▶ **Exercise prompt**
Find the line containing "317.9 to 321.3." in the entries below. Restate it and each line after it, word for word, up to and including the line containing "- TensorE sets".

▶ **Records supplied**
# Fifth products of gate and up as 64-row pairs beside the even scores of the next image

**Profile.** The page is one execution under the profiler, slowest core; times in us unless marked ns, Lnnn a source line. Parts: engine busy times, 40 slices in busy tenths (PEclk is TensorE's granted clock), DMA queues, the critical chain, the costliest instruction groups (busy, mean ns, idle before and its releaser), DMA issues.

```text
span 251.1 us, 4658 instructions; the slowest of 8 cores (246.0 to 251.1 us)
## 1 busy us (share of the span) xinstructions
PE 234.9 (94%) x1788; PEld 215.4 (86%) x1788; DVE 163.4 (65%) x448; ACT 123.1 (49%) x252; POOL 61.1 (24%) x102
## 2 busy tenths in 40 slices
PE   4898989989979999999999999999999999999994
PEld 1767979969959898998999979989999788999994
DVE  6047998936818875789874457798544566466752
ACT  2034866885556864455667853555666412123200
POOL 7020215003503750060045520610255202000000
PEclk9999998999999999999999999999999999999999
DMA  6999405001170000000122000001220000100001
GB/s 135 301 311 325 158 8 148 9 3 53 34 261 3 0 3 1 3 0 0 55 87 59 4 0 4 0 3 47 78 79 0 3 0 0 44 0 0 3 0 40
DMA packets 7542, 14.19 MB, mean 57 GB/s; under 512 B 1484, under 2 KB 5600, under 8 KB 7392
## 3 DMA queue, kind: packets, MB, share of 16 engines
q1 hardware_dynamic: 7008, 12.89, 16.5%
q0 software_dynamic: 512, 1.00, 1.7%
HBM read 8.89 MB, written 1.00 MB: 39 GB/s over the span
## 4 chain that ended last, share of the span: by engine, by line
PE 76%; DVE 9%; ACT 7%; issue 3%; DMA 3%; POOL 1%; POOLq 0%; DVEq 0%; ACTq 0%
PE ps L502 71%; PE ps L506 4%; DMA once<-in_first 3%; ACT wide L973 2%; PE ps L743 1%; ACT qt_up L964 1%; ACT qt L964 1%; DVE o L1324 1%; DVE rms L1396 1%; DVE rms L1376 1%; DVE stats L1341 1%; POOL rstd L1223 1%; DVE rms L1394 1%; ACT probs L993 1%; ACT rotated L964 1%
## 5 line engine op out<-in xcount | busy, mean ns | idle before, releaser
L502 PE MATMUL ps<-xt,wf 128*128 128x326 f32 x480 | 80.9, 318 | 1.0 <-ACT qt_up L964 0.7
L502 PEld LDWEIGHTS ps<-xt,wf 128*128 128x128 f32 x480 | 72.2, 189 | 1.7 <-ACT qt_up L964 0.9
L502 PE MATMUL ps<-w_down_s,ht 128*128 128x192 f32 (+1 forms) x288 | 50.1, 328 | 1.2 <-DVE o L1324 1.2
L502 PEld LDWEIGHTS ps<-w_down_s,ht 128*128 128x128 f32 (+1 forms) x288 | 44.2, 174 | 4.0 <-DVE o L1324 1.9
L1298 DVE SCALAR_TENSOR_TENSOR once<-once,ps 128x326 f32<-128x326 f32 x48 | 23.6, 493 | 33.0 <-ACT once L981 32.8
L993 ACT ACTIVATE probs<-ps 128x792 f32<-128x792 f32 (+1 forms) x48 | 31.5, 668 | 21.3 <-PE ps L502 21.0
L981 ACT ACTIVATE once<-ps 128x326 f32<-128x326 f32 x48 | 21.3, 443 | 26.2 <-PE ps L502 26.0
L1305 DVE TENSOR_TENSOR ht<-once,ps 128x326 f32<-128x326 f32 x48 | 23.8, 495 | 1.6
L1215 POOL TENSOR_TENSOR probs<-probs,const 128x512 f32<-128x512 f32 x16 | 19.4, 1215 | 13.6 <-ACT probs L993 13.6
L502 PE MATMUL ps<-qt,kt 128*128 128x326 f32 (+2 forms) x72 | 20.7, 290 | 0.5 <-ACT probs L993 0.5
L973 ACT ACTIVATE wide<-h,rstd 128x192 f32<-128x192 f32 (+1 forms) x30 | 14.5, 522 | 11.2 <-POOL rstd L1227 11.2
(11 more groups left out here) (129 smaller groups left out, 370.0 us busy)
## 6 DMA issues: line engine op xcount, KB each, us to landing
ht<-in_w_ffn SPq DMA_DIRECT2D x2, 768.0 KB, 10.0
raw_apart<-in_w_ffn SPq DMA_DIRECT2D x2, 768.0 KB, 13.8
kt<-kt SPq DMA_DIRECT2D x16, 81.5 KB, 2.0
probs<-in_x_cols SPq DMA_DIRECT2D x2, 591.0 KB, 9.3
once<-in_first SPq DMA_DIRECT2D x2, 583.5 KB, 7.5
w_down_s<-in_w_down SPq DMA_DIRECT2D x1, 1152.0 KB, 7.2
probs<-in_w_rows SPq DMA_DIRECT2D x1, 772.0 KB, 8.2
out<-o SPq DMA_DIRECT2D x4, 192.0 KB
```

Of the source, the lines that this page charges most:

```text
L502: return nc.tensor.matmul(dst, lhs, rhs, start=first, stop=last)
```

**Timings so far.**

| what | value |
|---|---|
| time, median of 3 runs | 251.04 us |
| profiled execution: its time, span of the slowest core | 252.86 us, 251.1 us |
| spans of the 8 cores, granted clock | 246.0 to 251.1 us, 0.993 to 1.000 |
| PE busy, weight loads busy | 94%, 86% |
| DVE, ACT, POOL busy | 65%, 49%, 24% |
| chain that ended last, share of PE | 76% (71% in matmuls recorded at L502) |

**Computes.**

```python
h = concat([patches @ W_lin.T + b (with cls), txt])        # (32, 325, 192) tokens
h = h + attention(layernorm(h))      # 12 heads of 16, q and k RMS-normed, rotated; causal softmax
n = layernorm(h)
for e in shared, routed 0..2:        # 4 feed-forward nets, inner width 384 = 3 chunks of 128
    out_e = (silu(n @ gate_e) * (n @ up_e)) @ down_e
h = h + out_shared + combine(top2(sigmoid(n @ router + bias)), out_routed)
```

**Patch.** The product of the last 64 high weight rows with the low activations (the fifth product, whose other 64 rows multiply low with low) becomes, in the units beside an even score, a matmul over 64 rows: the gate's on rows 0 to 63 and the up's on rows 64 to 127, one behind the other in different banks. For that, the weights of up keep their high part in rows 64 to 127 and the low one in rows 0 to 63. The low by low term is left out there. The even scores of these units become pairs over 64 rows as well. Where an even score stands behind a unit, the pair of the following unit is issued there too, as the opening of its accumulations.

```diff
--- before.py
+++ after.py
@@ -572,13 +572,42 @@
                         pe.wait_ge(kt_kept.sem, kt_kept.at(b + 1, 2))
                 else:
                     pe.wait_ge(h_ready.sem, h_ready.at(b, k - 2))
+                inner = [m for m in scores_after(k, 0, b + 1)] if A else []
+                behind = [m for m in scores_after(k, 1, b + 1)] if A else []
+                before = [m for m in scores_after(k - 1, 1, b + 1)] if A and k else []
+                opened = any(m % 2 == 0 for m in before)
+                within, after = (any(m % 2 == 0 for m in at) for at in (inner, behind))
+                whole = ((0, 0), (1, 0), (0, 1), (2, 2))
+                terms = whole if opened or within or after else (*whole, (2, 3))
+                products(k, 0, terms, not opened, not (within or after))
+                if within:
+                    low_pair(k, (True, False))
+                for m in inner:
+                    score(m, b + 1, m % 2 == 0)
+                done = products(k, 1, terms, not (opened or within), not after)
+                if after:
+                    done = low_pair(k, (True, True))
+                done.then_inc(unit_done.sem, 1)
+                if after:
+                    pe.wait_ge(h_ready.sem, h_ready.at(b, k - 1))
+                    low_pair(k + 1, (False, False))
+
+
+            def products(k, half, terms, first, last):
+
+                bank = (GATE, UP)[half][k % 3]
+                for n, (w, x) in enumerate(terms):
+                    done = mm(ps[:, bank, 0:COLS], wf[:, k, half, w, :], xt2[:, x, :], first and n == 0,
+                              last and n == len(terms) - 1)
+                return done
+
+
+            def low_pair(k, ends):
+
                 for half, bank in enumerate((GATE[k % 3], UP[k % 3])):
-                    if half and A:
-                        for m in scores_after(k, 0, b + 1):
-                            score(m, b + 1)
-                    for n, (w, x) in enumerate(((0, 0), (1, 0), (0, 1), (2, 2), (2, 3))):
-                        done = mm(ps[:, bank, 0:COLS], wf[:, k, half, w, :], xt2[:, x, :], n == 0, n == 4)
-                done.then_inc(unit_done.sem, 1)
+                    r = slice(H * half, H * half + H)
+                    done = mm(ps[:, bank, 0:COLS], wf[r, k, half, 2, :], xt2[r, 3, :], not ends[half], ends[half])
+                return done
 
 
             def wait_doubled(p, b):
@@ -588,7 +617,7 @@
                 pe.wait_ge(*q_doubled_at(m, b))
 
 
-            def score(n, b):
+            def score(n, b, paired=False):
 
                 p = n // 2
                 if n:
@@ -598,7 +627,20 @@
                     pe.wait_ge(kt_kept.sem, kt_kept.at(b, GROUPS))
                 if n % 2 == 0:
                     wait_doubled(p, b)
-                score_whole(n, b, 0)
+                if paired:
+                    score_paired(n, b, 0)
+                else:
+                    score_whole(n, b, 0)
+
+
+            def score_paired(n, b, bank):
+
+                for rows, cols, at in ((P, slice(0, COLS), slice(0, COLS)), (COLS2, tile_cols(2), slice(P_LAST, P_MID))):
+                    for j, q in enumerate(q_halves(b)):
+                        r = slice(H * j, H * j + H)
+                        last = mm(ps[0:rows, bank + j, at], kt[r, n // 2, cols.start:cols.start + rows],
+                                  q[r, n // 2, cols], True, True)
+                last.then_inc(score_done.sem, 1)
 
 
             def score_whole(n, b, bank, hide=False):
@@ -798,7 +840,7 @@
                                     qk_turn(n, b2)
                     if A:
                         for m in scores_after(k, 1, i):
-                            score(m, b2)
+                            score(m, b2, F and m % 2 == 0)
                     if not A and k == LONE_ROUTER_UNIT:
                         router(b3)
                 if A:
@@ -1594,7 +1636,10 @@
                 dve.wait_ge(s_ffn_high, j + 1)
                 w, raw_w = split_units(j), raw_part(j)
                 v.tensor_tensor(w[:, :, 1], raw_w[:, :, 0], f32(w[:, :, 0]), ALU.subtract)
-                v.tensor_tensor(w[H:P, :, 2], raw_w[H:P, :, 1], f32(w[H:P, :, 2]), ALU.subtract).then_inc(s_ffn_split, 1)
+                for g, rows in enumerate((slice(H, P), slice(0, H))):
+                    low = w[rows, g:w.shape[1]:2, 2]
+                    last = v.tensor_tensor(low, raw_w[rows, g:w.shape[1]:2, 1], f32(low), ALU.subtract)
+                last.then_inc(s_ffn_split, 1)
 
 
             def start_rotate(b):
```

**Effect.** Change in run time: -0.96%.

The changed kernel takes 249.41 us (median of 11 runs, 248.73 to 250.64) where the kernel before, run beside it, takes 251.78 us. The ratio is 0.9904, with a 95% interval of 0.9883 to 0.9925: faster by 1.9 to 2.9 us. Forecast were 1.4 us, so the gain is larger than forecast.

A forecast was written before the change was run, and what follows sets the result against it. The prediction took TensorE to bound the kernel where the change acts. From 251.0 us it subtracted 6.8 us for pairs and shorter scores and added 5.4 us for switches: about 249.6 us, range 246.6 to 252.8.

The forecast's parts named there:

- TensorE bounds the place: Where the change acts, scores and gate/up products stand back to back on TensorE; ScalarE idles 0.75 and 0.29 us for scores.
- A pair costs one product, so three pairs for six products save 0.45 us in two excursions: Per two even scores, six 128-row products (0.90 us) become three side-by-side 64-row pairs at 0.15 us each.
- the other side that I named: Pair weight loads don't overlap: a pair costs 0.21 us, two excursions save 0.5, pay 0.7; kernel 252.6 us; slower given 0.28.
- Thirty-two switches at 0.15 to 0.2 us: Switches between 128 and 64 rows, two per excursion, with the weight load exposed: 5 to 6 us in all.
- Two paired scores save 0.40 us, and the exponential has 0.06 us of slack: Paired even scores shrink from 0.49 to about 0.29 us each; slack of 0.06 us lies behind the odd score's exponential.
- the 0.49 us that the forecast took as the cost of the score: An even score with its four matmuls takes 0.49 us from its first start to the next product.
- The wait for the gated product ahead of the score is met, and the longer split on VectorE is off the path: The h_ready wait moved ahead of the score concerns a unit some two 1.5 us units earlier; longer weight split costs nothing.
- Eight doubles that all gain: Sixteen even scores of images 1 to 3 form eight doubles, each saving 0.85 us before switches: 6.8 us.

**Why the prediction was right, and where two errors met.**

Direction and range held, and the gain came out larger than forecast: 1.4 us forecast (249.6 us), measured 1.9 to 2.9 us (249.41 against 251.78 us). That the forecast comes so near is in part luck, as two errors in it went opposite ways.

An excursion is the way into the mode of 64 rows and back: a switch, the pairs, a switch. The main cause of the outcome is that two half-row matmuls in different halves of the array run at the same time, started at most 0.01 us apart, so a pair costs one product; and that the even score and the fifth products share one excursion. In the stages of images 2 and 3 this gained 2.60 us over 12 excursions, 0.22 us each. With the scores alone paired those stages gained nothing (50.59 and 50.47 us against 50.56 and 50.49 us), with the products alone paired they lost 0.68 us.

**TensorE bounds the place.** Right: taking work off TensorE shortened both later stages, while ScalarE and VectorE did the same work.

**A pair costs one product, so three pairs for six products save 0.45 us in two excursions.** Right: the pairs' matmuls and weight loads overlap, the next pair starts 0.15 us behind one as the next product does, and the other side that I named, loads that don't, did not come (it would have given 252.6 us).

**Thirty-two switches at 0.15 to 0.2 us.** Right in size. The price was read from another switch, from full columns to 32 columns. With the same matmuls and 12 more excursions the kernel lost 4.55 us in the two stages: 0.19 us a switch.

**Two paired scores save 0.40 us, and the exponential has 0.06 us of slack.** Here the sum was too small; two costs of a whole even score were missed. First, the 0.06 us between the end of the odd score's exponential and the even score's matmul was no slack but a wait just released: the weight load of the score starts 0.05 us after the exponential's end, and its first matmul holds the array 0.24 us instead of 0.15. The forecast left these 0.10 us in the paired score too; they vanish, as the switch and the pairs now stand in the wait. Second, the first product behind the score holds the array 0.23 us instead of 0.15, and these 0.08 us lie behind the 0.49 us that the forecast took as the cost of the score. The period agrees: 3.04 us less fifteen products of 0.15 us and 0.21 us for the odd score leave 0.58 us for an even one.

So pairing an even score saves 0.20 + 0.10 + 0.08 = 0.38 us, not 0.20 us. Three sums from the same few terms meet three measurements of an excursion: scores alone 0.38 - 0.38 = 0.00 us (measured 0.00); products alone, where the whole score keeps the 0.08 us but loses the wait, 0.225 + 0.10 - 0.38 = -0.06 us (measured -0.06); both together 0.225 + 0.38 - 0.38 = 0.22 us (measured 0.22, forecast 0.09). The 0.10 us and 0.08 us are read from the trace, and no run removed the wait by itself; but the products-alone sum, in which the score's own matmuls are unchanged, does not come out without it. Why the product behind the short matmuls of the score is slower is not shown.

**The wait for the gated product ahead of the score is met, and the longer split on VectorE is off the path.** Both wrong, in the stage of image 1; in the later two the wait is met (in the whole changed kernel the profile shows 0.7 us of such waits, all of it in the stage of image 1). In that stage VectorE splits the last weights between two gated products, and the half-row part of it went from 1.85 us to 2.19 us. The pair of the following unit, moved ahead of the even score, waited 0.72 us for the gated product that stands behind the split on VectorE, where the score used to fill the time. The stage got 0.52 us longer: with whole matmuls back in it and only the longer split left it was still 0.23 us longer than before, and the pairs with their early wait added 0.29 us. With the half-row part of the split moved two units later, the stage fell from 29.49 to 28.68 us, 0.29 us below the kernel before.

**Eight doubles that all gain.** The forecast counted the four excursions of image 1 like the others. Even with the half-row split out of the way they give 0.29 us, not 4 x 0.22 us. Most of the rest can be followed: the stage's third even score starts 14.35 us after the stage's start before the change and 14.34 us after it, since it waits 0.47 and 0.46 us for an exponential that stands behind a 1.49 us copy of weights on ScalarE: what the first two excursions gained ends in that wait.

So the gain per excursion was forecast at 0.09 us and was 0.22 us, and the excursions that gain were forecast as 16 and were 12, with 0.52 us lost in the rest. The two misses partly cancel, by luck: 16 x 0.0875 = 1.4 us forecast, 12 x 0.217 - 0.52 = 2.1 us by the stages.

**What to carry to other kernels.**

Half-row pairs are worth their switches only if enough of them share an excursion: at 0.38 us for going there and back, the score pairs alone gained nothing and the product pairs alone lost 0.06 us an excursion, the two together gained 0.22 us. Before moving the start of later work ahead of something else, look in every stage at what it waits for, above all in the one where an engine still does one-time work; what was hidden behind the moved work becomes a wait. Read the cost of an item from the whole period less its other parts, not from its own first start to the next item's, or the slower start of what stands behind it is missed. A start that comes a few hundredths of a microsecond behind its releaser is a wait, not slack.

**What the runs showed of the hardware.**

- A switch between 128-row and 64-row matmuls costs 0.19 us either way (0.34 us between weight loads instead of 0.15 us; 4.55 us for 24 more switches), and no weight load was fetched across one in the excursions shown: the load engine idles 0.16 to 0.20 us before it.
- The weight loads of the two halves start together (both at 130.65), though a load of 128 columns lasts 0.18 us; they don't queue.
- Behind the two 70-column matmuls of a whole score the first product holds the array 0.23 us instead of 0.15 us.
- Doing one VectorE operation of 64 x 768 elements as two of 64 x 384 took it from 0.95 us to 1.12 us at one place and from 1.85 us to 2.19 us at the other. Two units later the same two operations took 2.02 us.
==
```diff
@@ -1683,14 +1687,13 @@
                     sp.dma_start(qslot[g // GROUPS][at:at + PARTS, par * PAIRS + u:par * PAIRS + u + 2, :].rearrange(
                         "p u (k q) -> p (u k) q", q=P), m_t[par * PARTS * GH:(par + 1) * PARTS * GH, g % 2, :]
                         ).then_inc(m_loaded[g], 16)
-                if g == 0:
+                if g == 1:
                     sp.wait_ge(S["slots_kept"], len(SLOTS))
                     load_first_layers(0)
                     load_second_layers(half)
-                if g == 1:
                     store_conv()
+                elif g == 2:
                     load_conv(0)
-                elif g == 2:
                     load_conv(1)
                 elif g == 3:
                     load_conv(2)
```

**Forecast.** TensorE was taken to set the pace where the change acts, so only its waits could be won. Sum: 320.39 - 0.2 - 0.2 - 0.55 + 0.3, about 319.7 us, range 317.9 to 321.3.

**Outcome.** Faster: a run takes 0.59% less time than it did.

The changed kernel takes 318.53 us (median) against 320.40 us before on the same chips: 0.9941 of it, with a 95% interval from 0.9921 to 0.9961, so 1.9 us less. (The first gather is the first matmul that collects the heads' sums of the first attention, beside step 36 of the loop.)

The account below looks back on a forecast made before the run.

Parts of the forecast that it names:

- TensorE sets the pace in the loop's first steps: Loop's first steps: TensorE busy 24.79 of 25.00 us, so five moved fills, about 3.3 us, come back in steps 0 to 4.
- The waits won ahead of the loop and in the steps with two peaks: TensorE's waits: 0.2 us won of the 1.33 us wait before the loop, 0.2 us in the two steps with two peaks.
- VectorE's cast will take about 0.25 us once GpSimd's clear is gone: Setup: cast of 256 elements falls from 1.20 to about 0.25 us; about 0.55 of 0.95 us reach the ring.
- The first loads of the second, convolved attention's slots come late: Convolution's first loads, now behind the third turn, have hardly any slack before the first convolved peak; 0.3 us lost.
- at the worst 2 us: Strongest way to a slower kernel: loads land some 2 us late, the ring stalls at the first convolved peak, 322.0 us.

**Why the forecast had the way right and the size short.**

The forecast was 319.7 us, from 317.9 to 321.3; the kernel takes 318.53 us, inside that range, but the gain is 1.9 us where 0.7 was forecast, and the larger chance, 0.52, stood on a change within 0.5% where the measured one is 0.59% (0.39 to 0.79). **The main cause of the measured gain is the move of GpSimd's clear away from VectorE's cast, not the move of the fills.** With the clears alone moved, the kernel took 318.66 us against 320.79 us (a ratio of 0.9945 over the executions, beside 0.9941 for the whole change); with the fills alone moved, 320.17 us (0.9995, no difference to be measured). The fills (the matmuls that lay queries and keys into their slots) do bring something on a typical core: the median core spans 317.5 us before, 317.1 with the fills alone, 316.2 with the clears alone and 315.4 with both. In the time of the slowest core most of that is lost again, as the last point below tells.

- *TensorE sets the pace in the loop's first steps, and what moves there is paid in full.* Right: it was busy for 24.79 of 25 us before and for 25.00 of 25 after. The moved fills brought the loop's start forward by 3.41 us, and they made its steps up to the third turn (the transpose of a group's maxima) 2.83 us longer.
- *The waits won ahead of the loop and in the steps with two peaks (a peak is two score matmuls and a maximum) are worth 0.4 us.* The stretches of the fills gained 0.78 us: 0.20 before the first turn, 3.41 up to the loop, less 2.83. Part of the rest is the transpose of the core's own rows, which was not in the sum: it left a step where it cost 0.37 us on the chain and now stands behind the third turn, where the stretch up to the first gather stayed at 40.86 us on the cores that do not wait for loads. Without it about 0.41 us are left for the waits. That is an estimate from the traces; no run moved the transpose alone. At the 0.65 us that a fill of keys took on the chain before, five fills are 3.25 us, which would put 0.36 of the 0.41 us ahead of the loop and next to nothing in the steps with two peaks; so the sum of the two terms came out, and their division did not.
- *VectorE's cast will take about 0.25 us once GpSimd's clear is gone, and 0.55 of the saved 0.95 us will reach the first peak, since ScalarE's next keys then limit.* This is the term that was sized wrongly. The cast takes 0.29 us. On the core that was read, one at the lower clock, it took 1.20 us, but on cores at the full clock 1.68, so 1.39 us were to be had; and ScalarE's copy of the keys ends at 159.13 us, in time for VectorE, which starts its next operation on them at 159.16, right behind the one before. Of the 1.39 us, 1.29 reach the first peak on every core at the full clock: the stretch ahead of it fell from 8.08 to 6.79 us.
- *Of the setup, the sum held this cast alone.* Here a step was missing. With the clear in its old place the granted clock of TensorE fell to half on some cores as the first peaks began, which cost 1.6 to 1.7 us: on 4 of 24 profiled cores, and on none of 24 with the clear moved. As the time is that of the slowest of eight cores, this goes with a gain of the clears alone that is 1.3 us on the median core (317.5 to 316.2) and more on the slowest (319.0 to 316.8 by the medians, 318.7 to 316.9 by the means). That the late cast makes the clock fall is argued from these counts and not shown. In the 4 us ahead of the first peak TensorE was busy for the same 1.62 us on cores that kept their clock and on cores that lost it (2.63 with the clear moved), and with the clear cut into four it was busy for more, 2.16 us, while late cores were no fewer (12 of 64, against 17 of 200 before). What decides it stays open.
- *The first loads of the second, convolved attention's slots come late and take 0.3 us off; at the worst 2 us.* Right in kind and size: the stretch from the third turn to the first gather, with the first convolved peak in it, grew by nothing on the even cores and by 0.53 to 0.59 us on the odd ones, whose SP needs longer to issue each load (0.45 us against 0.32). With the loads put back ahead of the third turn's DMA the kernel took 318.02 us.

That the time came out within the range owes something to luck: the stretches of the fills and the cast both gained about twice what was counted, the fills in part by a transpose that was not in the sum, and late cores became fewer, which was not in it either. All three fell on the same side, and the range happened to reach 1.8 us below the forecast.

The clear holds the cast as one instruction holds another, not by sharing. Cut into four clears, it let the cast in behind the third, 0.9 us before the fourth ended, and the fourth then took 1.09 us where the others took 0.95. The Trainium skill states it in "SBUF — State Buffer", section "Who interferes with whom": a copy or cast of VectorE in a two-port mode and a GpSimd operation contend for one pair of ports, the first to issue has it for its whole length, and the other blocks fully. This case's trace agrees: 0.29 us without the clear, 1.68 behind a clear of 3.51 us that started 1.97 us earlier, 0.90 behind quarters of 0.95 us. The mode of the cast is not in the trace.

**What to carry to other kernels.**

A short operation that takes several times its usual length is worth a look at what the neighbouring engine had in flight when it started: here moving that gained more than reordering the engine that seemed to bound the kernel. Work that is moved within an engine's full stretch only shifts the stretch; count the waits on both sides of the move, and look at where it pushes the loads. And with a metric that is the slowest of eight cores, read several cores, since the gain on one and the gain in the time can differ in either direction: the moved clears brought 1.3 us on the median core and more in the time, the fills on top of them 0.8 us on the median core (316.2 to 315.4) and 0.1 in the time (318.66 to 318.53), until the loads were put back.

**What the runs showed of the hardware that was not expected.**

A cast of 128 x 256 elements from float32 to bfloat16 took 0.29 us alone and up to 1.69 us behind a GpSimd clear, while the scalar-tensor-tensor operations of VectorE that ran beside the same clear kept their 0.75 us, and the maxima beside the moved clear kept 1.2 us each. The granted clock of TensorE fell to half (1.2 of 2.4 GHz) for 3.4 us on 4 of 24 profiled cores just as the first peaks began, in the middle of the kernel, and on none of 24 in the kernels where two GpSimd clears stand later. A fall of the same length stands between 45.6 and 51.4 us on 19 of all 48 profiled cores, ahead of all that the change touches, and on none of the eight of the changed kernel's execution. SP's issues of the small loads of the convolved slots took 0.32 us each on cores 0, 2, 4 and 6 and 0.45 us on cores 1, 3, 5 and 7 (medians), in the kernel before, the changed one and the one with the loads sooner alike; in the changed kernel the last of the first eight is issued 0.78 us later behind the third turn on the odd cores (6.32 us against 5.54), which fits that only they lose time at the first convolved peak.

▶ **Task answer**
**Forecast.** TensorE was taken to set the pace where the change acts, so only its waits could be won. Sum: 320.39 - 0.2 - 0.2 - 0.55 + 0.3, about 319.7 us, range 317.9 to 321.3.

**Outcome.** Faster: a run takes 0.59% less time than it did.

The changed kernel takes 318.53 us (median) against 320.40 us before on the same chips: 0.9941 of it, with a 95% interval from 0.9921 to 0.9961, so 1.9 us less. (The first gather is the first matmul that collects the heads' sums of the first attention, beside step 36 of the loop.)

The account below looks back on a forecast made before the run.

Parts of the forecast that it names:

- TensorE sets the pace in the loop's first steps: Loop's first steps: TensorE busy 24.79 of 25.00 us, so five moved fills, about 3.3 us, come back in steps 0 to 4.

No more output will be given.